Iran Barbosa

Uma estratégia maquiavélica

Minas tem o pior gasto em saúde dos últimos cinco anos

Por Da Redação
Publicado em 18 de setembro de 2019 | 03:01
 
 

“O homem esquece mais facilmente a morte do pai do que a perda do patrimônio”. Em pleno século XXI, o governo de Minas parece determinado a testar essa máxima de Nicolau Maquiavel, escrita em 1513.

Na saga para conseguir colocar os salários dos servidores estaduais em dia até o início do ano que vem, o Estado simplesmente decidiu ignorar completamente a obrigação constitucional de usar 15% do Orçamento em saúde e reduziu os gastos na área em mais de R$ 500 milhões em relação ao mesmo período de 2018. É o menor gasto em saúde dos últimos cinco anos.

Não deixa de ser estarrecedor pensar que, em 2014, quando Minas Gerais tinha um Orçamento de “apenas” R$ 51 bilhões (contra R$ 67 bilhões do mesmo período em 2019), foram investidos cerca de R$ 400 milhões a mais em saúde do que neste ano. Com um detalhe: em 2014, apenas 9,5% do Orçamento estadual tinha sido gasto com saúde – o que já era considerado pouco.

A aposta de se pagar em dia com o dinheiro da saúde vem de uma visão maquiavélica na qual se acredita que o eleitor sempre teve uma impressão ruim da saúde. Logo, seria incapaz de perceber (ou denunciar) a diferença entre um serviço de saúde ruim e outro péssimo.

Por outro lado, o ganho político em se pagar os salários em dia é enorme, pois o eleitor conseguiria ver facilmente a diferença entre um governo que não paga em dia e outro que paga.

Nesse meio-tempo, as mortes no Estado sobem assustadoramente – as causadas por dengue, por exemplo, dobraram em um ano. É o “genocídio anunciado”, que denunciei aqui há sete meses, agora se tornando realidade.

Existem várias formas de colocar os salários dos servidores em dia que, literalmente, exigiriam menos sacrifícios (humanos). No entanto, optou-se pela estratégia mais fácil (e mais danosa).

Entenda: 90% da receita do Estado é destinada a salários e aposentadorias. Então, Minas sempre teve como pagar os salários em dia. Este nunca foi o desafio. O desafio era (e continua a ser) como voltar a pagar salários em dia sem comprometer os serviços mais essenciais.

A situação atual da saúde em Minas é tão calamitosa que faltam itens básicos nos hospitais – de papel higiênico a esparadrapo. Situação que só não está pior porque a Prefeitura de Belo Horizonte mais que dobrou seus gastos em saúde para manter os hospitais da capital de portas abertas. Belo Horizonte, que antes atendia algo próximo de um terço das cidades de Minas em seus hospitais, agora abriga 68%. É o êxodo hospitalar.

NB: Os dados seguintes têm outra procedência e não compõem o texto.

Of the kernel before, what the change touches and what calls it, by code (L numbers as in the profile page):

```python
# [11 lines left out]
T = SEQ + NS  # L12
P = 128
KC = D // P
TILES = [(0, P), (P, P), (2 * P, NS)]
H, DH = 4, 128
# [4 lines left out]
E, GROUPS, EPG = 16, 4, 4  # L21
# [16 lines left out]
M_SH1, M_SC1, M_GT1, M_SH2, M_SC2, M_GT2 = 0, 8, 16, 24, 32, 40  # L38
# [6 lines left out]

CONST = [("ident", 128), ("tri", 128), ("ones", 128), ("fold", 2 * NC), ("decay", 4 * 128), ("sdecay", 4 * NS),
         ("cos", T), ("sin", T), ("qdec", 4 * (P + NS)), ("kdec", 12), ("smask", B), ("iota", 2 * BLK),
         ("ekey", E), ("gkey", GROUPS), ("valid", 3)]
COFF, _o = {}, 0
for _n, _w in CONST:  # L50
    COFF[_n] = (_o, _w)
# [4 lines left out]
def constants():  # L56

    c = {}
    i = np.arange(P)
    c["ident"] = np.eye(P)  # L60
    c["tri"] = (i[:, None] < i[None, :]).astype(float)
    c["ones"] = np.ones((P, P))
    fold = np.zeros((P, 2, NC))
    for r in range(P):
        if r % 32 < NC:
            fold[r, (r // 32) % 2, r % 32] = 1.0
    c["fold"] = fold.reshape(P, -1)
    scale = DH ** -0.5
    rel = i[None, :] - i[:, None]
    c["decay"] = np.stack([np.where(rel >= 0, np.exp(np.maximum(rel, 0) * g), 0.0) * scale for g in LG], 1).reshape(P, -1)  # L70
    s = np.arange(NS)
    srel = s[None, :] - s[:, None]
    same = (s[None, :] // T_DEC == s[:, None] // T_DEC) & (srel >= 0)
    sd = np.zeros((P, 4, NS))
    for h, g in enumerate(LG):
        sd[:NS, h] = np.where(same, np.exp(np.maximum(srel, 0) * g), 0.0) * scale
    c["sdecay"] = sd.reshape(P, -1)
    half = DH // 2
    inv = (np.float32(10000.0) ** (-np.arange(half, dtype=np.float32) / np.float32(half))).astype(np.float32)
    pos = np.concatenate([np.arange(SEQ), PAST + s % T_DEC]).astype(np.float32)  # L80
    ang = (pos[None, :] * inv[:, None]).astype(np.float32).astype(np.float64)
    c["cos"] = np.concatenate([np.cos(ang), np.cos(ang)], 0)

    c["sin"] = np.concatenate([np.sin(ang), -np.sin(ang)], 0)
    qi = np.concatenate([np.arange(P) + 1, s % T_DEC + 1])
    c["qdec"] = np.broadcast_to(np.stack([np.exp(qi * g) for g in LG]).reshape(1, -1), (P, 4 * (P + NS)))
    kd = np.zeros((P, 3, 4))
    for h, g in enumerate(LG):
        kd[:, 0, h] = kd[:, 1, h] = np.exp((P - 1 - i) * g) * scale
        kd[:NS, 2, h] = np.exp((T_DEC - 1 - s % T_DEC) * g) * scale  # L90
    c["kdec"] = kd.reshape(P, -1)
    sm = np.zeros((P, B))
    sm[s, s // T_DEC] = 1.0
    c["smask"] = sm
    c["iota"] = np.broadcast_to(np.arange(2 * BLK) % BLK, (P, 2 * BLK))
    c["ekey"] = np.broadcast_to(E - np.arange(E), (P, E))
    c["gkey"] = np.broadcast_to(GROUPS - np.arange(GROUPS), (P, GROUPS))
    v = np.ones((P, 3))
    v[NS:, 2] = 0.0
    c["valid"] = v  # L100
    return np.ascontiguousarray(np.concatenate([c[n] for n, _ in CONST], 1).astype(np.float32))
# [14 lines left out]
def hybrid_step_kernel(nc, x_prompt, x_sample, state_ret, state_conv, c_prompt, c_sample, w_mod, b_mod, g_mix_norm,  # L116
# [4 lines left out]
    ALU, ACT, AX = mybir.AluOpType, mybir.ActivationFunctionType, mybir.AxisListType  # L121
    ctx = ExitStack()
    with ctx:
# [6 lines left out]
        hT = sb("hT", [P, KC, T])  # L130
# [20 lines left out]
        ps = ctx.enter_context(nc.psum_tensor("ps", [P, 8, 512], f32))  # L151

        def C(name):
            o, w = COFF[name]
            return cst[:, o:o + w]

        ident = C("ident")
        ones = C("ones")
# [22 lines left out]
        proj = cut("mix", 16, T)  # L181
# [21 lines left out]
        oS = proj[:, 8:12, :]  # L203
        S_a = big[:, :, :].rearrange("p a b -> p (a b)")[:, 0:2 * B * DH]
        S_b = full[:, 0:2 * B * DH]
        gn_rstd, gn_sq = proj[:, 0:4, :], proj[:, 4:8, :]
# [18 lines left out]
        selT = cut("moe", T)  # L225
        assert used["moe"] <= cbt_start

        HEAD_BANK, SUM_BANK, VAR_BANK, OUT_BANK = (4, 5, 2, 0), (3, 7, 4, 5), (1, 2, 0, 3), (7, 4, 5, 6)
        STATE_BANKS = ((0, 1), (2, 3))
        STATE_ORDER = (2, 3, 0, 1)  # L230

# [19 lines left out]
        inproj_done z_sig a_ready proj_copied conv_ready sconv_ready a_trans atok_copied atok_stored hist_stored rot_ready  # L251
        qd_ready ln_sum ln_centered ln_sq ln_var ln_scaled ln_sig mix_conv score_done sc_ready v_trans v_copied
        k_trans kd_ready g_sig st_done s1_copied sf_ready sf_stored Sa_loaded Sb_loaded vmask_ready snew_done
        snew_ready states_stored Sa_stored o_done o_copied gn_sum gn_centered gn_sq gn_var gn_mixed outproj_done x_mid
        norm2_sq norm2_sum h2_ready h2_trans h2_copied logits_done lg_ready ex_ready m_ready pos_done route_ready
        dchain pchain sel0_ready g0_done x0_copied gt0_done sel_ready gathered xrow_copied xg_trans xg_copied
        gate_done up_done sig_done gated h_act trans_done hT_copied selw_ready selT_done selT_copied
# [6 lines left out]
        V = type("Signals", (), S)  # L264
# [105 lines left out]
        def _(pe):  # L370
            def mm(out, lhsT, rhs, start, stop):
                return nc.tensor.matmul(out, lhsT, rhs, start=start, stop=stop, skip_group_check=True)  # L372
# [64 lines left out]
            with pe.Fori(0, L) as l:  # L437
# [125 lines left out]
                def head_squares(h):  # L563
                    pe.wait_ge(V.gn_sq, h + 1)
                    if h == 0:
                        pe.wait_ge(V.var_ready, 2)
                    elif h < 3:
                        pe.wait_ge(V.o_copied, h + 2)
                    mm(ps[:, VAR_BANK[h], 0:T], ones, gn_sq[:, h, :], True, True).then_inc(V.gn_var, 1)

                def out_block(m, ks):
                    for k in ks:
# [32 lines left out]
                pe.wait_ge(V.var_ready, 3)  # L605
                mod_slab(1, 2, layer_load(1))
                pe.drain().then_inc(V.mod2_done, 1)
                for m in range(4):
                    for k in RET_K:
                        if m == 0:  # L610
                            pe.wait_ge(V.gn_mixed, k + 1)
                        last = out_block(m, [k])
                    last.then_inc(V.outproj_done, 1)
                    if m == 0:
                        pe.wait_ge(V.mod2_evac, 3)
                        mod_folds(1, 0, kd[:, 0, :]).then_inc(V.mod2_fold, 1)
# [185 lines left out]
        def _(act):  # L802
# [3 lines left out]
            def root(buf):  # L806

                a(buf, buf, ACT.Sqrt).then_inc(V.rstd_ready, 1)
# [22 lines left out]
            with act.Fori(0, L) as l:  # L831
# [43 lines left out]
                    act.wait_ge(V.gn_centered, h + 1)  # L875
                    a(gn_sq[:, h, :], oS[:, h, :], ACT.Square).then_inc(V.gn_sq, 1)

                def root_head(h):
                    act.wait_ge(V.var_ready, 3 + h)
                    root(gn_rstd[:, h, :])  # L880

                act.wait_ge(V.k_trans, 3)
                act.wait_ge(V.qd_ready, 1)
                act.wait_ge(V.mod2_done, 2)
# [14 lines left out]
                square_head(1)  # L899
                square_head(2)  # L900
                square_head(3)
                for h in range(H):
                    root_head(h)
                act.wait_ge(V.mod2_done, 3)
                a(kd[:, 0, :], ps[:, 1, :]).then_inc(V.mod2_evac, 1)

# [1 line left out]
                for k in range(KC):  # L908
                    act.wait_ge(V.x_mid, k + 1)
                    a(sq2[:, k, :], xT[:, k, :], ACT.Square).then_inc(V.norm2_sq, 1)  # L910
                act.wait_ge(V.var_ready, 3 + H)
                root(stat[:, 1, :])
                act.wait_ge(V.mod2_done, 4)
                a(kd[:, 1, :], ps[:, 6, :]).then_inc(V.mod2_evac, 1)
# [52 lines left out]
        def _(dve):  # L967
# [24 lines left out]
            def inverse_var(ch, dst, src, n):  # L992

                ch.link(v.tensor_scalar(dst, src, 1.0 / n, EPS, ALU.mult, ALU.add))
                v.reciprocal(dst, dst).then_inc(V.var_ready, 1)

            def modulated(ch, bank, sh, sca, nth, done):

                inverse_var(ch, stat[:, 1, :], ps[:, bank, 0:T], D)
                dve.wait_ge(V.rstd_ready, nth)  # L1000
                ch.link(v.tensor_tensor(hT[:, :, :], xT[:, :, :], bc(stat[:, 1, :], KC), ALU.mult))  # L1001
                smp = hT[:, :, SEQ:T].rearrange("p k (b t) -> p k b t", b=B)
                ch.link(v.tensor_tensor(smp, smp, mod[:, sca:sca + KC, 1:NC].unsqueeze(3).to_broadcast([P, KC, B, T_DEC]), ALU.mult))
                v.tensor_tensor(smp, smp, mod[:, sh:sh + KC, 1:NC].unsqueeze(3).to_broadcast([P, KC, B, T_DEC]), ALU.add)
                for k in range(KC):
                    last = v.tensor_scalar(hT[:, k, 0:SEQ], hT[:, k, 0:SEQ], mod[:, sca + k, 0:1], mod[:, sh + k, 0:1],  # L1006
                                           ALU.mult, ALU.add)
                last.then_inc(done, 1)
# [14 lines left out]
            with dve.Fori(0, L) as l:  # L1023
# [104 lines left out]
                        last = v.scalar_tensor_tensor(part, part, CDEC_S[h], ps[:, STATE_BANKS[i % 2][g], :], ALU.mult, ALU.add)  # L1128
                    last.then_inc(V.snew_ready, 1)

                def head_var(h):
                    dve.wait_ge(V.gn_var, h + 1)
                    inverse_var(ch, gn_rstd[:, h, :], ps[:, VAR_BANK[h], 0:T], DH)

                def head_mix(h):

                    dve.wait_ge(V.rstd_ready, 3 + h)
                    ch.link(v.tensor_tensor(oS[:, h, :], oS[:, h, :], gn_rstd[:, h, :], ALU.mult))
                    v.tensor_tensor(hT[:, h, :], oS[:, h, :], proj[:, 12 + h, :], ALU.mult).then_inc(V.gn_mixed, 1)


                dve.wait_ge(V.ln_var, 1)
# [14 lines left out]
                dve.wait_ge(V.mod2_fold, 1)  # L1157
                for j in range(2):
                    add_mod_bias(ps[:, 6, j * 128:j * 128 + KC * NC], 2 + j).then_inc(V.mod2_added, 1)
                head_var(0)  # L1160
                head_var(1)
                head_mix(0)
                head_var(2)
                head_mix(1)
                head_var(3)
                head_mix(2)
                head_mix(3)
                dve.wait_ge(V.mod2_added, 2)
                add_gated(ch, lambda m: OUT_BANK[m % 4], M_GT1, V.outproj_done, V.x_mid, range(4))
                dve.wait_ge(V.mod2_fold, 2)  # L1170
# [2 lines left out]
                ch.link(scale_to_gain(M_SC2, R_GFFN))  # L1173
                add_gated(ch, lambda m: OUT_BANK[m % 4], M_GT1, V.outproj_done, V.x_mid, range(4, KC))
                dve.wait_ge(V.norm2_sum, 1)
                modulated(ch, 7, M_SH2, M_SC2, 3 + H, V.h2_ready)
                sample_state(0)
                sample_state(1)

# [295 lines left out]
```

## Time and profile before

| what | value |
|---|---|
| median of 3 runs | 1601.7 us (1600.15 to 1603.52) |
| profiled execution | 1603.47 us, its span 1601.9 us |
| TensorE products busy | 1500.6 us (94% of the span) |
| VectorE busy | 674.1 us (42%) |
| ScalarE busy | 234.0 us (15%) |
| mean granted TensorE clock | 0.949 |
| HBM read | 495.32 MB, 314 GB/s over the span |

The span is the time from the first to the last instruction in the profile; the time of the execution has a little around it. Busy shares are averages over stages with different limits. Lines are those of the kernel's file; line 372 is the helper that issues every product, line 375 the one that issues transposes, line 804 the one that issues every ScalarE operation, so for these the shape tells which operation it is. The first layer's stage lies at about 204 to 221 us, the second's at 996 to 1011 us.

O mais irônico disso tudo é que eleitoralmente o prefeito de Belo Horizonte talvez saia mais prejudicado do que o governador. Afinal, é possível que o eleitor da capital possa não ver e/ou reconhecer o esforço feito na área da saúde, pois a quantidade de pessoas que vêm do interior impede grandes saltos na qualidade dos serviços prestados na capital. É possível, portanto, que no futuro a população veja como herói quem manteve seu patrimônio, mas matou seu pai, deixando de dar valor a quem salvou inúmeros pais em Minas. Porém, isso quem dizia era Maquiavel. Eu prefiro achar que ele estava errado.